Saved data entries:

■ ■ ■ ■ ■

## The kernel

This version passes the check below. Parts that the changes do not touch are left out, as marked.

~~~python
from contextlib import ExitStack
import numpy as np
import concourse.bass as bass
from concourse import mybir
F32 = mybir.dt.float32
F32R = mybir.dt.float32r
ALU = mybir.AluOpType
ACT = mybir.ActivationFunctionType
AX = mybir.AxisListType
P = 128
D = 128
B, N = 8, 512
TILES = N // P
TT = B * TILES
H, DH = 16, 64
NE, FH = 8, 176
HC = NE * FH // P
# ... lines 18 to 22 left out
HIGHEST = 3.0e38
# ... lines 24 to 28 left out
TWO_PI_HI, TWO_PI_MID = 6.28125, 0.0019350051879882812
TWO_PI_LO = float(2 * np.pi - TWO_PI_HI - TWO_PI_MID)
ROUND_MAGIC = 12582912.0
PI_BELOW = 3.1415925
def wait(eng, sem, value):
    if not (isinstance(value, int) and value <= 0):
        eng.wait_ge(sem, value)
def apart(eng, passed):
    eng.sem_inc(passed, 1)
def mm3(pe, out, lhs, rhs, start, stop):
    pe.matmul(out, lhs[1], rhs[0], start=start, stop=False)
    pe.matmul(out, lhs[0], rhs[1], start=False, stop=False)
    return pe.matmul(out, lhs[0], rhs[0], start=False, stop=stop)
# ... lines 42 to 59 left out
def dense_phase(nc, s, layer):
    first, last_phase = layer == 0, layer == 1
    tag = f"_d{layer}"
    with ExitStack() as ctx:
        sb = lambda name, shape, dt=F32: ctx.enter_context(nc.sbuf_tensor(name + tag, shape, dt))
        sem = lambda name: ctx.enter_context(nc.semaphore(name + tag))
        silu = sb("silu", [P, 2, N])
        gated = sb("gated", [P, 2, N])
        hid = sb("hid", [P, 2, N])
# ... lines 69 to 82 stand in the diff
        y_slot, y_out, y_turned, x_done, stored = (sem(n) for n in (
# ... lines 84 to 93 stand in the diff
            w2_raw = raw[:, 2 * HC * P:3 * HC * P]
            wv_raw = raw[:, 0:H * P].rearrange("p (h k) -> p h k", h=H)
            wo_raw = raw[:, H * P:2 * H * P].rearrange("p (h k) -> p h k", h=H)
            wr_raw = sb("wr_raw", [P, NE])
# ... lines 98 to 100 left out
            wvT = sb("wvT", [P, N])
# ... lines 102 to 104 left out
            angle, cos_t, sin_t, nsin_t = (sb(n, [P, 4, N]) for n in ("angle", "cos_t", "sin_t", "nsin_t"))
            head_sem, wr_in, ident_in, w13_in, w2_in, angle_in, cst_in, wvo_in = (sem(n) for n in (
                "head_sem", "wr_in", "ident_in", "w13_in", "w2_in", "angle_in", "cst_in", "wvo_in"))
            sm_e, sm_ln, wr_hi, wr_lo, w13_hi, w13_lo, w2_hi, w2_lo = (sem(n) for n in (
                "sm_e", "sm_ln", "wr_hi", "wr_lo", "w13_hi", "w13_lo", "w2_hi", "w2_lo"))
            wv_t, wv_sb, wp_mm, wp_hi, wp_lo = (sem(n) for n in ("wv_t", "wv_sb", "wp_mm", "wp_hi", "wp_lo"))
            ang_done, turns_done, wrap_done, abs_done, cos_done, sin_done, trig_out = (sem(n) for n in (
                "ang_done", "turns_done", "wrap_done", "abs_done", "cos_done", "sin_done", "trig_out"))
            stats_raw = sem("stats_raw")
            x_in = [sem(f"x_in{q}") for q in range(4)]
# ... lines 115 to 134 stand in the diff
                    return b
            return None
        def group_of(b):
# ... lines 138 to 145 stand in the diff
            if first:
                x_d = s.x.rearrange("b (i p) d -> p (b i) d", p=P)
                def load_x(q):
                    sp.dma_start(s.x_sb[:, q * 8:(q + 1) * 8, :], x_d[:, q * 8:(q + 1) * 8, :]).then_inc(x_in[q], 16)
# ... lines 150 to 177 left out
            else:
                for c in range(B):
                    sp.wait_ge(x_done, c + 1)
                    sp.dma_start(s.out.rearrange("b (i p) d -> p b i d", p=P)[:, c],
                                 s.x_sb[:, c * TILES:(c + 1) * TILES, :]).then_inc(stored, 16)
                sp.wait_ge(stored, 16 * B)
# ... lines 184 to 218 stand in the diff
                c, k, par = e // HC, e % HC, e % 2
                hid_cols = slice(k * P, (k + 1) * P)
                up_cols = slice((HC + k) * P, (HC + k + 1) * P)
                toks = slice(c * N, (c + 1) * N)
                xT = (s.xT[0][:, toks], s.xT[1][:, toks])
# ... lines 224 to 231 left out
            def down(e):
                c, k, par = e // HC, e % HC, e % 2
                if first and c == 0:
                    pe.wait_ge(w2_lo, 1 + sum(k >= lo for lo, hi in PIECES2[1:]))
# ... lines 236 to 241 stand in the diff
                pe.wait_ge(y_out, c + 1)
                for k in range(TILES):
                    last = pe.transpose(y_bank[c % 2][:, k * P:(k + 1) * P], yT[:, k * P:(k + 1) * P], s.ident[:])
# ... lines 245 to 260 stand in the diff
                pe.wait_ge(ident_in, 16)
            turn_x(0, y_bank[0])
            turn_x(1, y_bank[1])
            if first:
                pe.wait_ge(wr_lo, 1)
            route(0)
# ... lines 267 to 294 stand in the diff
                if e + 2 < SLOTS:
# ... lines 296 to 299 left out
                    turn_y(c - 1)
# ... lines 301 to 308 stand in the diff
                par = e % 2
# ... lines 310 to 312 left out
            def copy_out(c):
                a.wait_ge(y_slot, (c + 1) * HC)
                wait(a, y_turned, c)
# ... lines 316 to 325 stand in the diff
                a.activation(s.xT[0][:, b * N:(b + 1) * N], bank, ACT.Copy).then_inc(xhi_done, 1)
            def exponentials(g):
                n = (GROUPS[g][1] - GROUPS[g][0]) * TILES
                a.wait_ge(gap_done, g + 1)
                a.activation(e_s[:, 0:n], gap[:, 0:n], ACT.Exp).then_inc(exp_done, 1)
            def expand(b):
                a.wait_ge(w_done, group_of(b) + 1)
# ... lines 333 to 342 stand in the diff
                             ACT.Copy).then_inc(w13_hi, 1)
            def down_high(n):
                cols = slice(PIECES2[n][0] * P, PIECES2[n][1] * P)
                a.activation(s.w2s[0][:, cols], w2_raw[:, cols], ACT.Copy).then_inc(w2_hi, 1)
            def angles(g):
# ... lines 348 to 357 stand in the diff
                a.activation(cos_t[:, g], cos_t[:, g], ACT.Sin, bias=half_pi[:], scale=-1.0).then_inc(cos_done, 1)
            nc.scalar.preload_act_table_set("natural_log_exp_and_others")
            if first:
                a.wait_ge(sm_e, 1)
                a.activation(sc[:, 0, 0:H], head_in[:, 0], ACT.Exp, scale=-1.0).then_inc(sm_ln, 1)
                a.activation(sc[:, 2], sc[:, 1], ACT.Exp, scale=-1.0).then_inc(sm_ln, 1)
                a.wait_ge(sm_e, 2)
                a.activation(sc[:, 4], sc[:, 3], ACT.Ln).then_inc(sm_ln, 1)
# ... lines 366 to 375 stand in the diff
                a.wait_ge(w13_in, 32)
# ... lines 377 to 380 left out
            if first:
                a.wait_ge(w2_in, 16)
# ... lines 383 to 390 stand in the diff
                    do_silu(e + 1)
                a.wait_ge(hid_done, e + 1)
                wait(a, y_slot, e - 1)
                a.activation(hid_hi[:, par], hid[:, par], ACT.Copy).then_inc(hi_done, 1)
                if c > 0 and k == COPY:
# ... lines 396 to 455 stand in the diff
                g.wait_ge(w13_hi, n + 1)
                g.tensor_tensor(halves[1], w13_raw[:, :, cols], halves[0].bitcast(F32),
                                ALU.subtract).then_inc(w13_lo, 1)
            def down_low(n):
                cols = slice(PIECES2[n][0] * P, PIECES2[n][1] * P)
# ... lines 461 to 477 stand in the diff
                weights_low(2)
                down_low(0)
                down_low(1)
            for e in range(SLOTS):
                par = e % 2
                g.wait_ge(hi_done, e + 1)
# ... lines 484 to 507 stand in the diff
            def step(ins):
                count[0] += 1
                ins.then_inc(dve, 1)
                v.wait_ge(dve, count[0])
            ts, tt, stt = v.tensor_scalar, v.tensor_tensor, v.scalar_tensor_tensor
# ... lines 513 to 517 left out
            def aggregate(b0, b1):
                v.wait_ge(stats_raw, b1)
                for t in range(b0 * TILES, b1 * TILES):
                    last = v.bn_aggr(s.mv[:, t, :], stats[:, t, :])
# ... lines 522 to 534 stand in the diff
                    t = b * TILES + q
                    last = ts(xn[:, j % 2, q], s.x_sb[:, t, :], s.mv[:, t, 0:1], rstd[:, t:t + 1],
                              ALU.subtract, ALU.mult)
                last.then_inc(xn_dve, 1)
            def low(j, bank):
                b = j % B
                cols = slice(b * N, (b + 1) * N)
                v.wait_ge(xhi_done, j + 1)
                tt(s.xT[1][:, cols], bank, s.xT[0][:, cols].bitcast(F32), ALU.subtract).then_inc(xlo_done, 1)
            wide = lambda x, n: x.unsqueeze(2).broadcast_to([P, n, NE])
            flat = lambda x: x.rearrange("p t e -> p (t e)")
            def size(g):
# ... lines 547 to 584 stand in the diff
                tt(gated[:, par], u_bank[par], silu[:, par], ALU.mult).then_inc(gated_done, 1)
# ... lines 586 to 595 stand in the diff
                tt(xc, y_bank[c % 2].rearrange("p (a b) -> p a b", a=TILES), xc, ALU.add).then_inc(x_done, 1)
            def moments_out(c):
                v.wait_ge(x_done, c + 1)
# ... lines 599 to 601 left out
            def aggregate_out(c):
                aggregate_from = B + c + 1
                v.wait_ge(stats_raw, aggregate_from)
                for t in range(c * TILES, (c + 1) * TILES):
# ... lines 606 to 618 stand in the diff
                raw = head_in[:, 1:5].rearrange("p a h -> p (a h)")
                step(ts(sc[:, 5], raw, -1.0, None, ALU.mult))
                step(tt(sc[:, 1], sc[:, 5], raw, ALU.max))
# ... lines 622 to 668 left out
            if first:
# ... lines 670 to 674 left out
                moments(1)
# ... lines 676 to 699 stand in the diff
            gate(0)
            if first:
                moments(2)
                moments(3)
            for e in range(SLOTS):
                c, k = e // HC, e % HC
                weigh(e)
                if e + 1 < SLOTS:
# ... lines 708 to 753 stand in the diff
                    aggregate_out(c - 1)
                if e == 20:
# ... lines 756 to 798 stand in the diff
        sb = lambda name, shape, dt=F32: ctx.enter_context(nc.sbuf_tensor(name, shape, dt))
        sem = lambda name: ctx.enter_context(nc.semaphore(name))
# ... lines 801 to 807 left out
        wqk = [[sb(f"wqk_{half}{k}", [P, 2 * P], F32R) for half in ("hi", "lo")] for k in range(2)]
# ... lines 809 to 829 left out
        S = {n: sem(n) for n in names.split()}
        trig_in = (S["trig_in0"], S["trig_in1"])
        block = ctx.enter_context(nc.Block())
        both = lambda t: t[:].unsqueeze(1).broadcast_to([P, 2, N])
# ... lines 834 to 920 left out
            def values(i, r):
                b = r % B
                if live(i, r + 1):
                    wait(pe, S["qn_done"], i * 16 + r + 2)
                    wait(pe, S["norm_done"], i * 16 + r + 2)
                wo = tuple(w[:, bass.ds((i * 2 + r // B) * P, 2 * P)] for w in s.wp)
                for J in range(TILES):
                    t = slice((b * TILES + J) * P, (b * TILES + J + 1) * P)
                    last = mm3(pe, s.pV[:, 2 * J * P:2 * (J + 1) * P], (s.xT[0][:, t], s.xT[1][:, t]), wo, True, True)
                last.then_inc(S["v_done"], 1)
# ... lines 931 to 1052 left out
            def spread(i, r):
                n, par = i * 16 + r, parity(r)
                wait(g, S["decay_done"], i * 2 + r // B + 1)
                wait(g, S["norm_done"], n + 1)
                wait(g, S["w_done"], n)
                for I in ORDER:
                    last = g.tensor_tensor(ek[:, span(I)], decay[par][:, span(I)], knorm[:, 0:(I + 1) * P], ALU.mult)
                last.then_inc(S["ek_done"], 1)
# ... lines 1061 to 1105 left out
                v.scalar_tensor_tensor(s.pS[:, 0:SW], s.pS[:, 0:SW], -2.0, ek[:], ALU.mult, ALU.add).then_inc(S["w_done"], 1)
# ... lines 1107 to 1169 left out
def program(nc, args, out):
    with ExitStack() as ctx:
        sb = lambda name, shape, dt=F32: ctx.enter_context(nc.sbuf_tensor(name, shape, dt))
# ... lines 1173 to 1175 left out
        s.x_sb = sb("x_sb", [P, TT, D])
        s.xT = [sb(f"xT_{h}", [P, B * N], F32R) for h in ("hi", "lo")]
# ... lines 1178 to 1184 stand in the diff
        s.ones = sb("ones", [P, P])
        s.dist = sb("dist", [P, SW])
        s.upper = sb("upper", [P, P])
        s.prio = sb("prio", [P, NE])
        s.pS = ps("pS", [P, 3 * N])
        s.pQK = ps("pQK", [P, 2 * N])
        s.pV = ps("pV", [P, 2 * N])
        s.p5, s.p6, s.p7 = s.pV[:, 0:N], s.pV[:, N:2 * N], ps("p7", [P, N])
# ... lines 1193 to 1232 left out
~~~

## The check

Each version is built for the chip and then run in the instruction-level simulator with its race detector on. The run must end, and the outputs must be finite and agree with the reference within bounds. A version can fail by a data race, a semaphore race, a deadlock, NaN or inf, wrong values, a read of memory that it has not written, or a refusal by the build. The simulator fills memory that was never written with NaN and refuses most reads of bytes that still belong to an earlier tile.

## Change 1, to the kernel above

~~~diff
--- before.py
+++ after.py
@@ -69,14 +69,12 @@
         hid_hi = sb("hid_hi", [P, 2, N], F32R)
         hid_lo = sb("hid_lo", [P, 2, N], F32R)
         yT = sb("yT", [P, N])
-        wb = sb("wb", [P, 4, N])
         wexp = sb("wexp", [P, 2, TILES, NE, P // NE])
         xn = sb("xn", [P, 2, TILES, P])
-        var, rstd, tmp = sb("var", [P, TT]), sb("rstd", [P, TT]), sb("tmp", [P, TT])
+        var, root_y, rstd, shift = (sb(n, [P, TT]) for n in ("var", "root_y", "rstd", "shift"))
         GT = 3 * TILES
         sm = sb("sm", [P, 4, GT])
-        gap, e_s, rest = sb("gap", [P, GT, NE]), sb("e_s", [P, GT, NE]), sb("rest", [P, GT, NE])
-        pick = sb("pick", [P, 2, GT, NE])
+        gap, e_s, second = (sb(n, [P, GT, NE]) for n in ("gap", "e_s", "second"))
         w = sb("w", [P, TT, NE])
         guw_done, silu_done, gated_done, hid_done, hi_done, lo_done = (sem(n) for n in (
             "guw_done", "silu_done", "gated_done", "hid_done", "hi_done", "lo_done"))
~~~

■ ■ ■ ■ ■

# Problem details
Your response should be made up of the lines in the data that contain the word "scale".

# Solution to the exercise
                a.activation(cos_t[:, g], cos_t[:, g], ACT.Sin, bias=half_pi[:], scale=-1.0).then_inc(cos_done, 1)
                a.activation(sc[:, 0, 0:H], head_in[:, 0], ACT.Exp, scale=-1.0).then_inc(sm_ln, 1)
                a.activation(sc[:, 2], sc[:, 1], ACT.Exp, scale=-1.0).then_inc(sm_ln, 1)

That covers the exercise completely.